Eight fields is the practical maximum for active scalping — pair, direction, entry time, entry price, exit price, lot size, setup tag, and outcome in pips. Anything beyond this slows you down between trades without adding proportionate insight.
Should I write notes for every scalp trade?
No. Write a single post-session block covering patterns you noticed, emotional state, and 1-2 standout trades. Per-trade notes during a scalping session interrupt execution and reduce consistency.

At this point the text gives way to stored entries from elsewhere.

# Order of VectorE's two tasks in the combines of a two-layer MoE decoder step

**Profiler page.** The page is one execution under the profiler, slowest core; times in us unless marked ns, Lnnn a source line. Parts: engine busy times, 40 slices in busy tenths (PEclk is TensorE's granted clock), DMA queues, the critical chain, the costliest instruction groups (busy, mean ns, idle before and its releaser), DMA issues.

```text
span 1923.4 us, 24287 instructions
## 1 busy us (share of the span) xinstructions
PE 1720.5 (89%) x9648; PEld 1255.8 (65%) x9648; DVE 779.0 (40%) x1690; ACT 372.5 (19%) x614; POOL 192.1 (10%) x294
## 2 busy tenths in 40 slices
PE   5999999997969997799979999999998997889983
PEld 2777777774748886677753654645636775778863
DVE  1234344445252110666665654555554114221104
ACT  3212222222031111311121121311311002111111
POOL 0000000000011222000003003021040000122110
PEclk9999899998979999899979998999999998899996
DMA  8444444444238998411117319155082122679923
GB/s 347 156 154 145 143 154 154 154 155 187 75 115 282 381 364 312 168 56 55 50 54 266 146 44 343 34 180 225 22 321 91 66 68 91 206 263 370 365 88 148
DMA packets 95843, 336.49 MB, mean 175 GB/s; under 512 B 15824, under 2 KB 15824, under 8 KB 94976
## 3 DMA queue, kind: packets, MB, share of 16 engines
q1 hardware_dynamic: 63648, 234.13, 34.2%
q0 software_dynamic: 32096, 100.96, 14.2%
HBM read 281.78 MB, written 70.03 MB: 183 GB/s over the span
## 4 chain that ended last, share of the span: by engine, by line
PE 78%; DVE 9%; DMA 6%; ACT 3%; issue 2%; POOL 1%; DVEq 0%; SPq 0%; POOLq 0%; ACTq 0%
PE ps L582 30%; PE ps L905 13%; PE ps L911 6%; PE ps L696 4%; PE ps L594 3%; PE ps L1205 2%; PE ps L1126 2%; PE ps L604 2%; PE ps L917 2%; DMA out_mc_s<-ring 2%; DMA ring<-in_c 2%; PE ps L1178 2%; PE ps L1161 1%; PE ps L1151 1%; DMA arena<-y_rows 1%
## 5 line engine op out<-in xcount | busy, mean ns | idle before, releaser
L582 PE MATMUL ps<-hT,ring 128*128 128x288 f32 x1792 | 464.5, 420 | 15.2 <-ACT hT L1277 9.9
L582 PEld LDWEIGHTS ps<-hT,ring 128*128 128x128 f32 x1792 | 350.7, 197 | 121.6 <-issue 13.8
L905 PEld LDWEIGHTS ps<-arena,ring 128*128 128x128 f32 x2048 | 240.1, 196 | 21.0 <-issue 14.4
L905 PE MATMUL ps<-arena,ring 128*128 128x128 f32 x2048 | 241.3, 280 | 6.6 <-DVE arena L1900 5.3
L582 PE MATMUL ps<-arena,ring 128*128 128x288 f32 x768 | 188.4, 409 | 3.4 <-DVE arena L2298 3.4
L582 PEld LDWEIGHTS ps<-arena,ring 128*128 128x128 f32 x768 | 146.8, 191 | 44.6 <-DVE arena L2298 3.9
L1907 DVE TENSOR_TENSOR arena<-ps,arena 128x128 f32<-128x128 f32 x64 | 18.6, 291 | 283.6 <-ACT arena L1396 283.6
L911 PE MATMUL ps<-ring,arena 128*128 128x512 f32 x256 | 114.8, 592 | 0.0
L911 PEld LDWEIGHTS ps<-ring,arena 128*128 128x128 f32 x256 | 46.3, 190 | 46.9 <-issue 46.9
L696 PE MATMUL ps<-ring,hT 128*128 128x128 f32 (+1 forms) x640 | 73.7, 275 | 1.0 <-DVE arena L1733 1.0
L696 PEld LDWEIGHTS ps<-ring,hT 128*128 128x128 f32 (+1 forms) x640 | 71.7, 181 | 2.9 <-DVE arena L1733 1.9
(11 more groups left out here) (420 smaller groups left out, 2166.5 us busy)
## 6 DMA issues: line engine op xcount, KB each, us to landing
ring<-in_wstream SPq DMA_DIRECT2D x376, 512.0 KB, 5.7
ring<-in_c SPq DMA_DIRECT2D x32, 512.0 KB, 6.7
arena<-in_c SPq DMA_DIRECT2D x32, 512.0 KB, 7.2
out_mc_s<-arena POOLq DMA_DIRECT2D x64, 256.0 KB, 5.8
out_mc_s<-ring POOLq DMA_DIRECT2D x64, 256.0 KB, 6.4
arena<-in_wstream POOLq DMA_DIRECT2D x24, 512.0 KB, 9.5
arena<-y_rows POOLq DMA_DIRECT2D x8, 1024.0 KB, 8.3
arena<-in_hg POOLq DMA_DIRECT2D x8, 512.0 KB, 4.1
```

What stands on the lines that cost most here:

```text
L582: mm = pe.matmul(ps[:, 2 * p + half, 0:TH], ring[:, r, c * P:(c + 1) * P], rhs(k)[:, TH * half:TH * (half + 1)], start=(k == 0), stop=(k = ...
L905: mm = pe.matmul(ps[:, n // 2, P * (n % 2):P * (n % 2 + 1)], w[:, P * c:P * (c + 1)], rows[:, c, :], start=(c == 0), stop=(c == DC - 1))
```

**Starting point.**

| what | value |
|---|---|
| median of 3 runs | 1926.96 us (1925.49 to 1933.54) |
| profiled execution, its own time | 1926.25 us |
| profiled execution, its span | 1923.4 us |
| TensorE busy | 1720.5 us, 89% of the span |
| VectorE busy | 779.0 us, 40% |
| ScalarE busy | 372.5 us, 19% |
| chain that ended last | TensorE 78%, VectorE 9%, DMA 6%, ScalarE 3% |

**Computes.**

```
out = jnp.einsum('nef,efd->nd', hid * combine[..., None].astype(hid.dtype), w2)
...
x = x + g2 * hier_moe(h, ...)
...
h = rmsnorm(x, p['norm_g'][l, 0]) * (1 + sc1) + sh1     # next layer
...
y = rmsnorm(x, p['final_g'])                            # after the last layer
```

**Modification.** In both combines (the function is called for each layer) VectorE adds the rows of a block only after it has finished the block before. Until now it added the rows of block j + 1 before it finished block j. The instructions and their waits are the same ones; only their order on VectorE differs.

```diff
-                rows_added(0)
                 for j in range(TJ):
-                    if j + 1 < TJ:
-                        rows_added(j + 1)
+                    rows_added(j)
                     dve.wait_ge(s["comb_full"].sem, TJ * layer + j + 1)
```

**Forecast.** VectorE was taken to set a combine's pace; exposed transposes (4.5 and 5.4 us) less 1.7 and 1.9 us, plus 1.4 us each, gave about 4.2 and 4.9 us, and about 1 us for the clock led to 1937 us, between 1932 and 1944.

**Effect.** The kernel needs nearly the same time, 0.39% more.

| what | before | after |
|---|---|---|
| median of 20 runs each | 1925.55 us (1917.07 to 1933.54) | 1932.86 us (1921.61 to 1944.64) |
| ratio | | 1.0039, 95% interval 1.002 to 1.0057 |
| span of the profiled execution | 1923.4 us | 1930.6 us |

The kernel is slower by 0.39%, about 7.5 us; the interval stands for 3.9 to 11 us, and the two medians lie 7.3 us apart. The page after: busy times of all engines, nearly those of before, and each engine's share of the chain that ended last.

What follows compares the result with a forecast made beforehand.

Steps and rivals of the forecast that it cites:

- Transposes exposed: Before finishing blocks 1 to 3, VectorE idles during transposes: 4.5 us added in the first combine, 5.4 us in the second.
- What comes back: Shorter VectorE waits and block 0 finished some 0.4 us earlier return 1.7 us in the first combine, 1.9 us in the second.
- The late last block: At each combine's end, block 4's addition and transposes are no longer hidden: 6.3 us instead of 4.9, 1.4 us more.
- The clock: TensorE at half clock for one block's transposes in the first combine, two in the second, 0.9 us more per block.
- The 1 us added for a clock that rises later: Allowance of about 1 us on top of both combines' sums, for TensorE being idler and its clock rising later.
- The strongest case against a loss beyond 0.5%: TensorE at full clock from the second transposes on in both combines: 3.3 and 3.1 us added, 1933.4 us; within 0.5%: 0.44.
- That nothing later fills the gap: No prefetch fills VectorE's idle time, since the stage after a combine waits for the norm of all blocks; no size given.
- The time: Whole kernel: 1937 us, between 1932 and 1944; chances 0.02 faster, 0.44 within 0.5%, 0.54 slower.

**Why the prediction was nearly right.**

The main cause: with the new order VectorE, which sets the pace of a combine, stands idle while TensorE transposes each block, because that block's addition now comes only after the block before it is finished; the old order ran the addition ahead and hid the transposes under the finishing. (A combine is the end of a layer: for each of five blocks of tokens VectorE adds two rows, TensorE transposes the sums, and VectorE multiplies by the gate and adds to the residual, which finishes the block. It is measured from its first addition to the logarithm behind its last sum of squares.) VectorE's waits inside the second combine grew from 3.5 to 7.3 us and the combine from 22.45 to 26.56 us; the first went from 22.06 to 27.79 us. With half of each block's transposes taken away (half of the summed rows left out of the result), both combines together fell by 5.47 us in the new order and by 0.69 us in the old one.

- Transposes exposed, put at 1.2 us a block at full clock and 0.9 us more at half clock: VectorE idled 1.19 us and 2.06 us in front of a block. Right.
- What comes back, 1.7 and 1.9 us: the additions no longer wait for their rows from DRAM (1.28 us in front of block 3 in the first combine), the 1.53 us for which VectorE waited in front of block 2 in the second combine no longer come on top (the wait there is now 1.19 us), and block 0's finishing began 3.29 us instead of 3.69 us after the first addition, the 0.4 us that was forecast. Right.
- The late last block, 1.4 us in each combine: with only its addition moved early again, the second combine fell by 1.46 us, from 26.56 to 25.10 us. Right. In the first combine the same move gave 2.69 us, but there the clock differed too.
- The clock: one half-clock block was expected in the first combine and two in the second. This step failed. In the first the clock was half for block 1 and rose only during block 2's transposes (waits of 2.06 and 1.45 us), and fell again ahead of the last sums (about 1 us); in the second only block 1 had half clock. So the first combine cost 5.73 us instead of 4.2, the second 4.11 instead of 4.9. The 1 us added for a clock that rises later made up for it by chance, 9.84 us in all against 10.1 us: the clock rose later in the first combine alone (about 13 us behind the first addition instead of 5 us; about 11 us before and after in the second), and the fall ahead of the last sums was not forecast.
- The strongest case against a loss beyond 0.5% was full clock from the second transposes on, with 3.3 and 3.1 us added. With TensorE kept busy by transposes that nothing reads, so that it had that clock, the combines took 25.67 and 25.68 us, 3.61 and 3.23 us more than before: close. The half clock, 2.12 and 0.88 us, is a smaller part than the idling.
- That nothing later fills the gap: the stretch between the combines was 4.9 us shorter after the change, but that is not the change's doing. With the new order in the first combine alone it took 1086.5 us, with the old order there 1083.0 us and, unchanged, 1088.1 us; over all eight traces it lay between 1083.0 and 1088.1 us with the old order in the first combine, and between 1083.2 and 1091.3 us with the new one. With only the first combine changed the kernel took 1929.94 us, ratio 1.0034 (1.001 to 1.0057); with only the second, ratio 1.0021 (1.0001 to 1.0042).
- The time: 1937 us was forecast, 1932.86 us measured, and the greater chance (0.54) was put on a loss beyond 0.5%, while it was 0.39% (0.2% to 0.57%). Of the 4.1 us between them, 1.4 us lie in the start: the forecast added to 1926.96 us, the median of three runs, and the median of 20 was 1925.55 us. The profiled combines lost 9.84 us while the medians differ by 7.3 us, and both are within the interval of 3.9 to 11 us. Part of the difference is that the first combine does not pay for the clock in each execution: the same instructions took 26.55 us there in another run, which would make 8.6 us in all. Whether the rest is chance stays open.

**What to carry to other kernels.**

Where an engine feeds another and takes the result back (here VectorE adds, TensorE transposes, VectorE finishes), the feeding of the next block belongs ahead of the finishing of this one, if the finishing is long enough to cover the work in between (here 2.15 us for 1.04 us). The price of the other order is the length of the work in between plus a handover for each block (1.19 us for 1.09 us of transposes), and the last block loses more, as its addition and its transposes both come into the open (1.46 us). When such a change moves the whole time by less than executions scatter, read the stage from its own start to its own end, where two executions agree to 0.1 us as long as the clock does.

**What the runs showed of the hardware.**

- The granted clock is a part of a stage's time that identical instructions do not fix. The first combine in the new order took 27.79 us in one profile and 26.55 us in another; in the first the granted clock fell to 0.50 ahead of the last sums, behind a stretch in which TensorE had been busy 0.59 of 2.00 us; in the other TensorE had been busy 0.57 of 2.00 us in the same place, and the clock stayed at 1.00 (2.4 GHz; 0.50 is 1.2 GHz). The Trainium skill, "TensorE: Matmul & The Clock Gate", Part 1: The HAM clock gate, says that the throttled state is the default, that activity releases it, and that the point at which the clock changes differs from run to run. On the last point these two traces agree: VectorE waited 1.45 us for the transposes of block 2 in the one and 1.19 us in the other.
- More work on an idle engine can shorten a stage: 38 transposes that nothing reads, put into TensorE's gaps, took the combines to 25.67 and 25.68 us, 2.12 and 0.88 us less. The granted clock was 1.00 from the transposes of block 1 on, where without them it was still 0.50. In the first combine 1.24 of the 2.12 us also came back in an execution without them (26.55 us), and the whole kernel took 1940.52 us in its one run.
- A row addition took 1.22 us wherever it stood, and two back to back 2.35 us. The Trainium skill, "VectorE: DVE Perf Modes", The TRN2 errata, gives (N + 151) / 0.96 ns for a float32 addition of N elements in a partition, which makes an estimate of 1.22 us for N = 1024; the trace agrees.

How do I know if my scalping edge is real?
Calculate expectancy across at least 50 trades of the same setup type. A positive expectancy of 0.3 pips or higher net of spread and commission per trade indicates a genuine edge worth repeating. Gross win rate alone is not sufficient — always net out your average spread cost before drawing conclusions.
What metrics matter most for scalpers?
Win rate, average pip gain vs. average pip loss, spread cost as a percentage of average winner, and time-in-trade. A scalper with a 65% win rate but a 1.2-pip average spread on a 3-pip target has a much thinner edge than the win rate alone suggests.
How often should I review my scalping journal?
Daily for a 5-minute data check (net pips, trade count, win rate), and weekly for a 20-30 minute deep review to identify setup-level patterns and overtrading signals.